> _Input data_:

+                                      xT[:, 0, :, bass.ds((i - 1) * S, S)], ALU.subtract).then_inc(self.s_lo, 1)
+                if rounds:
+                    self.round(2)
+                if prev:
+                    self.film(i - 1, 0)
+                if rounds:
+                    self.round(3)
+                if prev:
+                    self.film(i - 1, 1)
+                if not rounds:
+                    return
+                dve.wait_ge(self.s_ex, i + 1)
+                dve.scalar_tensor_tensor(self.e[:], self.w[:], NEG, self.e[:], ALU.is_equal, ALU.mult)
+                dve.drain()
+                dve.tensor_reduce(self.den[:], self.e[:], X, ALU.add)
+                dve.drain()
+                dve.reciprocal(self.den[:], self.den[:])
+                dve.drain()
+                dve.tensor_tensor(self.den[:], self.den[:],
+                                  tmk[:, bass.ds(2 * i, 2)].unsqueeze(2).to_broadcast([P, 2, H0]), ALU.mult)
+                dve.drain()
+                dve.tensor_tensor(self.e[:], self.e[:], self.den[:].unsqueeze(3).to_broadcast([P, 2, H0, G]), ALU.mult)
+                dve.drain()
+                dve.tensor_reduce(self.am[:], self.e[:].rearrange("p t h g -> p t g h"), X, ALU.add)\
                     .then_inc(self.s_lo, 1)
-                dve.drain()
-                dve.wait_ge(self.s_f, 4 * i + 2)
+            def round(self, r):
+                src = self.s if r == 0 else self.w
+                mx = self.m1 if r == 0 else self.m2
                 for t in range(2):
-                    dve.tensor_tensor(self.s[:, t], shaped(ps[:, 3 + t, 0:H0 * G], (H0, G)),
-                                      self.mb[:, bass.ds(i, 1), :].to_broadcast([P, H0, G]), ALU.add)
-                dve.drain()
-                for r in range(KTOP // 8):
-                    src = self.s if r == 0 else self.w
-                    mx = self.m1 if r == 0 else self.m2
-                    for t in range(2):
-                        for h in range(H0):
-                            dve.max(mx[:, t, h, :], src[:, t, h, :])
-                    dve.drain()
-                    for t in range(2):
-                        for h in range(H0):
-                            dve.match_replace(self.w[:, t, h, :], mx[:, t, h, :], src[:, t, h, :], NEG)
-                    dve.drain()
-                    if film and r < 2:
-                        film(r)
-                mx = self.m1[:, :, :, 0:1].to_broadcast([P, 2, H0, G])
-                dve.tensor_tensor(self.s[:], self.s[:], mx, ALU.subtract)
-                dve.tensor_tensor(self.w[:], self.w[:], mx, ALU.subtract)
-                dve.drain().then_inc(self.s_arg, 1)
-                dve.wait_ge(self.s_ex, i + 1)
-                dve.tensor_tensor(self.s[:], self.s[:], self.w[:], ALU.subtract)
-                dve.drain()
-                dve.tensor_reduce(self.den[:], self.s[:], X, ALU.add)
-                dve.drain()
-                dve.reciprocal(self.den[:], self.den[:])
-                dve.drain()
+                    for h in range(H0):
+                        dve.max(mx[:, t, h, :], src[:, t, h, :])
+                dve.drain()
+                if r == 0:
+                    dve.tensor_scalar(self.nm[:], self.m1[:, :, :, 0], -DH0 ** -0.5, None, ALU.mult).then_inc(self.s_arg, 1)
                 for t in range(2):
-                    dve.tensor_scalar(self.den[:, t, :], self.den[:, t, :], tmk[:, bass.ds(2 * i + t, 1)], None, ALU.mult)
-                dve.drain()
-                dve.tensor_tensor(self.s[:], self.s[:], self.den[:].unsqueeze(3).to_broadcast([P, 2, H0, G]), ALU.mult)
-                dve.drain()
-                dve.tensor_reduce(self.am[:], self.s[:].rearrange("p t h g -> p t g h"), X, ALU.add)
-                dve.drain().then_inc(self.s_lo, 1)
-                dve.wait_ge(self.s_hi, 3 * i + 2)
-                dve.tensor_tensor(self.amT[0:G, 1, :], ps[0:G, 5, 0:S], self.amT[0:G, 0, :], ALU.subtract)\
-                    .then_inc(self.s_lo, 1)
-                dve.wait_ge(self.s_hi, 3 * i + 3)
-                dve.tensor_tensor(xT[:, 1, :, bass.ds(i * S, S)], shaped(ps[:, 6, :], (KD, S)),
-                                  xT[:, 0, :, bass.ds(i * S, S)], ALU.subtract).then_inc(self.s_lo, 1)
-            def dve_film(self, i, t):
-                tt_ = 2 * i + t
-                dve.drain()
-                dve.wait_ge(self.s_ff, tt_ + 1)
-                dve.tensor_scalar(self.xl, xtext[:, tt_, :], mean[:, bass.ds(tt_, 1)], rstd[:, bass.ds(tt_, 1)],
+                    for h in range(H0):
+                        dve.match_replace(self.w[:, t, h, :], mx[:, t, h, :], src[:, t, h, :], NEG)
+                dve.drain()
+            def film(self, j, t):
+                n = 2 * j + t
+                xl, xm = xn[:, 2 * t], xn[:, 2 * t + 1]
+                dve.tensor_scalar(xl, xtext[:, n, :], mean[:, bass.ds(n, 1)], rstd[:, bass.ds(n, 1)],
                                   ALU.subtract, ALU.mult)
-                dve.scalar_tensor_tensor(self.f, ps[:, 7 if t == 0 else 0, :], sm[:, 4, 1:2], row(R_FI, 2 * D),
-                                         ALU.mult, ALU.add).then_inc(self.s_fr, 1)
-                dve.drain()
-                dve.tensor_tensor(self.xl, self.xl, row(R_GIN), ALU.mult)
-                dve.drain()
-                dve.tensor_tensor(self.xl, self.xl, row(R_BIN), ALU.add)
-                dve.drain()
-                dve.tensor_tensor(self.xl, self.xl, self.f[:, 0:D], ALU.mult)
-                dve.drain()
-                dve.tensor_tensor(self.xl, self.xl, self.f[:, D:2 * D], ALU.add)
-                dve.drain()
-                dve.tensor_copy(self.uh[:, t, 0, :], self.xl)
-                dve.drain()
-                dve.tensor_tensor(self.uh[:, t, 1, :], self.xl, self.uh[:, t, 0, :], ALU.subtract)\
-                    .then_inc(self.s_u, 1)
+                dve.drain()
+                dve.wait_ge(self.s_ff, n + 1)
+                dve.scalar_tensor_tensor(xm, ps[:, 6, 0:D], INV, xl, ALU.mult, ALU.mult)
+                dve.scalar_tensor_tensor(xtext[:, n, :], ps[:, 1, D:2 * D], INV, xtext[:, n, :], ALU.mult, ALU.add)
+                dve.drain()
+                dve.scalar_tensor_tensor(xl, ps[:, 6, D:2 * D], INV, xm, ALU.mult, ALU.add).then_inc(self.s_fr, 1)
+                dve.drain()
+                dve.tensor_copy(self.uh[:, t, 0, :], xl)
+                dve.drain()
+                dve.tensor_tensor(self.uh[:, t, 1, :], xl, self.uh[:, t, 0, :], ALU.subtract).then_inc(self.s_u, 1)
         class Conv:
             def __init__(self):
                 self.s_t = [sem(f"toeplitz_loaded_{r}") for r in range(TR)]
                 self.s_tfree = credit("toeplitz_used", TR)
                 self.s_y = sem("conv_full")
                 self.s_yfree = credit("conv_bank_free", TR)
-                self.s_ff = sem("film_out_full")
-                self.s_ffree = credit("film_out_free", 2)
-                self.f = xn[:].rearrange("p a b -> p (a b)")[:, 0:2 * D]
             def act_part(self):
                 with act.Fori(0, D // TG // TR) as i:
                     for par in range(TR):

> _What the exercise asks_:
Since the material above must be kept intact, output it exactly as it is.

> _Output for this exercise_:
+                                      xT[:, 0, :, bass.ds((i - 1) * S, S)], ALU.subtract).then_inc(self.s_lo, 1)
+                if rounds:
+                    self.round(2)
+                if prev:
+                    self.film(i - 1, 0)
+                if rounds:
+                    self.round(3)
+                if prev:
+                    self.film(i - 1, 1)
+                if not rounds:
+                    return
+                dve.wait_ge(self.s_ex, i + 1)
+                dve.scalar_tensor_tensor(self.e[:], self.w[:], NEG, self.e[:], ALU.is_equal, ALU.mult)
+                dve.drain()
+                dve.tensor_reduce(self.den[:], self.e[:], X, ALU.add)
+                dve.drain()
+                dve.reciprocal(self.den[:], self.den[:])
+                dve.drain()
+                dve.tensor_tensor(self.den[:], self.den[:],
+                                  tmk[:, bass.ds(2 * i, 2)].unsqueeze(2).to_broadcast([P, 2, H0]), ALU.mult)
+                dve.drain()
+                dve.tensor_tensor(self.e[:], self.e[:], self.den[:].unsqueeze(3).to_broadcast([P, 2, H0, G]), ALU.mult)
+                dve.drain()
+                dve.tensor_reduce(self.am[:], self.e[:].rearrange("p t h g -> p t g h"), X, ALU.add)\
                     .then_inc(self.s_lo, 1)
-                dve.drain()
-                dve.wait_ge(self.s_f, 4 * i + 2)
+            def round(self, r):
+                src = self.s if r == 0 else self.w
+                mx = self.m1 if r == 0 else self.m2
                 for t in range(2):
-                    dve.tensor_tensor(self.s[:, t], shaped(ps[:, 3 + t, 0:H0 * G], (H0, G)),
-                                      self.mb[:, bass.ds(i, 1), :].to_broadcast([P, H0, G]), ALU.add)
-                dve.drain()
-                for r in range(KTOP // 8):
-                    src = self.s if r == 0 else self.w
-                    mx = self.m1 if r == 0 else self.m2
-                    for t in range(2):
-                        for h in range(H0):
-                            dve.max(mx[:, t, h, :], src[:, t, h, :])
-                    dve.drain()
-                    for t in range(2):
-                        for h in range(H0):
-                            dve.match_replace(self.w[:, t, h, :], mx[:, t, h, :], src[:, t, h, :], NEG)
-                    dve.drain()
-                    if film and r < 2:
-                        film(r)
-                mx = self.m1[:, :, :, 0:1].to_broadcast([P, 2, H0, G])
-                dve.tensor_tensor(self.s[:], self.s[:], mx, ALU.subtract)
-                dve.tensor_tensor(self.w[:], self.w[:], mx, ALU.subtract)
-                dve.drain().then_inc(self.s_arg, 1)
-                dve.wait_ge(self.s_ex, i + 1)
-                dve.tensor_tensor(self.s[:], self.s[:], self.w[:], ALU.subtract)
-                dve.drain()
-                dve.tensor_reduce(self.den[:], self.s[:], X, ALU.add)
-                dve.drain()
-                dve.reciprocal(self.den[:], self.den[:])
-                dve.drain()
+                    for h in range(H0):
+                        dve.max(mx[:, t, h, :], src[:, t, h, :])
+                dve.drain()
+                if r == 0:
+                    dve.tensor_scalar(self.nm[:], self.m1[:, :, :, 0], -DH0 ** -0.5, None, ALU.mult).then_inc(self.s_arg, 1)
                 for t in range(2):
-                    dve.tensor_scalar(self.den[:, t, :], self.den[:, t, :], tmk[:, bass.ds(2 * i + t, 1)], None, ALU.mult)
-                dve.drain()
-                dve.tensor_tensor(self.s[:], self.s[:], self.den[:].unsqueeze(3).to_broadcast([P, 2, H0, G]), ALU.mult)
-                dve.drain()
-                dve.tensor_reduce(self.am[:], self.s[:].rearrange("p t h g -> p t g h"), X, ALU.add)
-                dve.drain().then_inc(self.s_lo, 1)
-                dve.wait_ge(self.s_hi, 3 * i + 2)
-                dve.tensor_tensor(self.amT[0:G, 1, :], ps[0:G, 5, 0:S], self.amT[0:G, 0, :], ALU.subtract)\
-                    .then_inc(self.s_lo, 1)
-                dve.wait_ge(self.s_hi, 3 * i + 3)
-                dve.tensor_tensor(xT[:, 1, :, bass.ds(i * S, S)], shaped(ps[:, 6, :], (KD, S)),
-                                  xT[:, 0, :, bass.ds(i * S, S)], ALU.subtract).then_inc(self.s_lo, 1)
-            def dve_film(self, i, t):
-                tt_ = 2 * i + t
-                dve.drain()
-                dve.wait_ge(self.s_ff, tt_ + 1)
-                dve.tensor_scalar(self.xl, xtext[:, tt_, :], mean[:, bass.ds(tt_, 1)], rstd[:, bass.ds(tt_, 1)],
+                    for h in range(H0):
+                        dve.match_replace(self.w[:, t, h, :], mx[:, t, h, :], src[:, t, h, :], NEG)
+                dve.drain()
+            def film(self, j, t):
+                n = 2 * j + t
+                xl, xm = xn[:, 2 * t], xn[:, 2 * t + 1]
+                dve.tensor_scalar(xl, xtext[:, n, :], mean[:, bass.ds(n, 1)], rstd[:, bass.ds(n, 1)],
                                   ALU.subtract, ALU.mult)
-                dve.scalar_tensor_tensor(self.f, ps[:, 7 if t == 0 else 0, :], sm[:, 4, 1:2], row(R_FI, 2 * D),
-                                         ALU.mult, ALU.add).then_inc(self.s_fr, 1)
-                dve.drain()
-                dve.tensor_tensor(self.xl, self.xl, row(R_GIN), ALU.mult)
-                dve.drain()
-                dve.tensor_tensor(self.xl, self.xl, row(R_BIN), ALU.add)
-                dve.drain()
-                dve.tensor_tensor(self.xl, self.xl, self.f[:, 0:D], ALU.mult)
-                dve.drain()
-                dve.tensor_tensor(self.xl, self.xl, self.f[:, D:2 * D], ALU.add)
-                dve.drain()
-                dve.tensor_copy(self.uh[:, t, 0, :], self.xl)
-                dve.drain()
-                dve.tensor_tensor(self.uh[:, t, 1, :], self.xl, self.uh[:, t, 0, :], ALU.subtract)\
-                    .then_inc(self.s_u, 1)
+                dve.drain()
+                dve.wait_ge(self.s_ff, n + 1)
+                dve.scalar_tensor_tensor(xm, ps[:, 6, 0:D], INV, xl, ALU.mult, ALU.mult)
+                dve.scalar_tensor_tensor(xtext[:, n, :], ps[:, 1, D:2 * D], INV, xtext[:, n, :], ALU.mult, ALU.add)
+                dve.drain()
+                dve.scalar_tensor_tensor(xl, ps[:, 6, D:2 * D], INV, xm, ALU.mult, ALU.add).then_inc(self.s_fr, 1)
+                dve.drain()
+                dve.tensor_copy(self.uh[:, t, 0, :], xl)
+                dve.drain()
+                dve.tensor_tensor(self.uh[:, t, 1, :], xl, self.uh[:, t, 0, :], ALU.subtract).then_inc(self.s_u, 1)
         class Conv:
             def __init__(self):
                 self.s_t = [sem(f"toeplitz_loaded_{r}") for r in range(TR)]
                 self.s_tfree = credit("toeplitz_used", TR)
                 self.s_y = sem("conv_full")
                 self.s_yfree = credit("conv_bank_free", TR)
-                self.s_ff = sem("film_out_full")
-                self.s_ffree = credit("film_out_free", 2)
-                self.f = xn[:].rearrange("p a b -> p (a b)")[:, 0:2 * D]
             def act_part(self):
                 with act.Fori(0, D // TG // TR) as i:
                     for par in range(TR):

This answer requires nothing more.